(Stored data)
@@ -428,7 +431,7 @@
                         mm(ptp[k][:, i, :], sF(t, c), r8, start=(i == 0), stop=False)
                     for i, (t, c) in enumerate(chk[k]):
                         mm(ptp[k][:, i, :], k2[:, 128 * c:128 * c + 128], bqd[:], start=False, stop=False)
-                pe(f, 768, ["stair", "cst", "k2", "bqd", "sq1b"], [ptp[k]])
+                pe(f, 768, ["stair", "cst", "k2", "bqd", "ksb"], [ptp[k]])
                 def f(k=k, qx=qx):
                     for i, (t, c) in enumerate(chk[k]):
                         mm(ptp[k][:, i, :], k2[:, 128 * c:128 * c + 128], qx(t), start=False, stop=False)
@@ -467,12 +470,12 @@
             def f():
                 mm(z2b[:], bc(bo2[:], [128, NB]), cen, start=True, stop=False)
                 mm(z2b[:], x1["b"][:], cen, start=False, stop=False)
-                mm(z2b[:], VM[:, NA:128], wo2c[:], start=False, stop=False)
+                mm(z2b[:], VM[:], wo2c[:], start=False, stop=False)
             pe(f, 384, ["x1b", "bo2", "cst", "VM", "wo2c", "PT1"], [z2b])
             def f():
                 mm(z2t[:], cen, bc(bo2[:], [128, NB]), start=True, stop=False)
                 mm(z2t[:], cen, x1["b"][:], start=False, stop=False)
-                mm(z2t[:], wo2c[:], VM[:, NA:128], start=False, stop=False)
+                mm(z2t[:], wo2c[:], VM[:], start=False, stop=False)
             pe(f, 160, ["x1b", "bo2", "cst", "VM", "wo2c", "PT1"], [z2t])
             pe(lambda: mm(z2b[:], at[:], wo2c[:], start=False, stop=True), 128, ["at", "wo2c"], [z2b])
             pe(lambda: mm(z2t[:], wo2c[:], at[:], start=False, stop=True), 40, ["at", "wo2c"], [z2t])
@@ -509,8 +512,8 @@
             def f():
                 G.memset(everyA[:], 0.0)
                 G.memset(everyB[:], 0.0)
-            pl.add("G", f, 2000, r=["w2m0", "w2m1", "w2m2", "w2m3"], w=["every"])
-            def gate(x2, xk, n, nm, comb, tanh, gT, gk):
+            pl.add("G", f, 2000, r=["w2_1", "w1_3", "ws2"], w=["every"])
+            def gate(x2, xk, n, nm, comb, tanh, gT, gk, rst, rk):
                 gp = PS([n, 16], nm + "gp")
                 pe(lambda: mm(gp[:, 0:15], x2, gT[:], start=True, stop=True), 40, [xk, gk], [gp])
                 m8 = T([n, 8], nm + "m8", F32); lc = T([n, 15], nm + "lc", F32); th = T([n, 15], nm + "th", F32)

● Try it
Look over the records above and copy each line that includes the string "comb".

● Response to the task
-            def gate(x2, xk, n, nm, comb, tanh, gT, gk):
+            def gate(x2, xk, n, nm, comb, tanh, gT, gk, rst, rk):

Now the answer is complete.